The records sit below this line. Repeat all of them exactly.

+--

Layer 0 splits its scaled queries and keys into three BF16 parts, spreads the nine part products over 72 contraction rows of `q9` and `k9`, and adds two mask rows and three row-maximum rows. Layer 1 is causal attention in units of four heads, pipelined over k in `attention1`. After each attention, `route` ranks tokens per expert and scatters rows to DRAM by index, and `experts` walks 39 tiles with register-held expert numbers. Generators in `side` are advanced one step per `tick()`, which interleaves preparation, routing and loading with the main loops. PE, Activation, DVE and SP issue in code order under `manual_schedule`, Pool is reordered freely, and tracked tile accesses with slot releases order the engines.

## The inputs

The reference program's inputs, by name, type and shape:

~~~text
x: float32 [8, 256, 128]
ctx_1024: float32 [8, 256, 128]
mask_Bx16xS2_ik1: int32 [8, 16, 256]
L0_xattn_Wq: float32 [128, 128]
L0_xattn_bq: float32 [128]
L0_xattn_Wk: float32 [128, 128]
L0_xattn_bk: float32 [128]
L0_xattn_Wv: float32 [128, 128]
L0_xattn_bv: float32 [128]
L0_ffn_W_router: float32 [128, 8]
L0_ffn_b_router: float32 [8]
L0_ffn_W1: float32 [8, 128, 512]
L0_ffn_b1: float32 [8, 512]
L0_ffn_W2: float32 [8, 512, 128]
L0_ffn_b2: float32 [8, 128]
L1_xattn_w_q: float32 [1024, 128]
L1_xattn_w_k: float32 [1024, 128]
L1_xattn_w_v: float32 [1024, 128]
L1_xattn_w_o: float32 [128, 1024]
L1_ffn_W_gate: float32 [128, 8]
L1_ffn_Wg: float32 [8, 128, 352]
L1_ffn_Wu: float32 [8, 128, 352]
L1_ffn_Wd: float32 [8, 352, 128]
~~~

+--

◆ RESPONSE AREA:
Layer 0 splits its scaled queries and keys into three BF16 parts, spreads the nine part products over 72 contraction rows of `q9` and `k9`, and adds two mask rows and three row-maximum rows. Layer 1 is causal attention in units of four heads, pipelined over k in `attention1`. After each attention, `route` ranks tokens per expert and scatters rows to DRAM by index, and `experts` walks 39 tiles with register-held expert numbers. Generators in `side` are advanced one step per `tick()`, which interleaves preparation, routing and loading with the main loops. PE, Activation, DVE and SP issue in code order under `manual_schedule`, Pool is reordered freely, and tracked tile accesses with slot releases order the engines.

## The inputs

The reference program's inputs, by name, type and shape:

~~~text
x: float32 [8, 256, 128]
ctx_1024: float32 [8, 256, 128]
mask_Bx16xS2_ik1: int32 [8, 16, 256]
L0_xattn_Wq: float32 [128, 128]
L0_xattn_bq: float32 [128]
L0_xattn_Wk: float32 [128, 128]
L0_xattn_bk: float32 [128]
L0_xattn_Wv: float32 [128, 128]
L0_xattn_bv: float32 [128]
L0_ffn_W_router: float32 [128, 8]
L0_ffn_b_router: float32 [8]
L0_ffn_W1: float32 [8, 128, 512]
L0_ffn_b1: float32 [8, 512]
L0_ffn_W2: float32 [8, 512, 128]
L0_ffn_b2: float32 [8, 128]
L1_xattn_w_q: float32 [1024, 128]
L1_xattn_w_k: float32 [1024, 128]
L1_xattn_w_v: float32 [1024, 128]
L1_xattn_w_o: float32 [128, 1024]
L1_ffn_W_gate: float32 [128, 8]
L1_ffn_Wg: float32 [8, 128, 352]
L1_ffn_Wu: float32 [8, 128, 352]
L1_ffn_Wd: float32 [8, 352, 128]
~~~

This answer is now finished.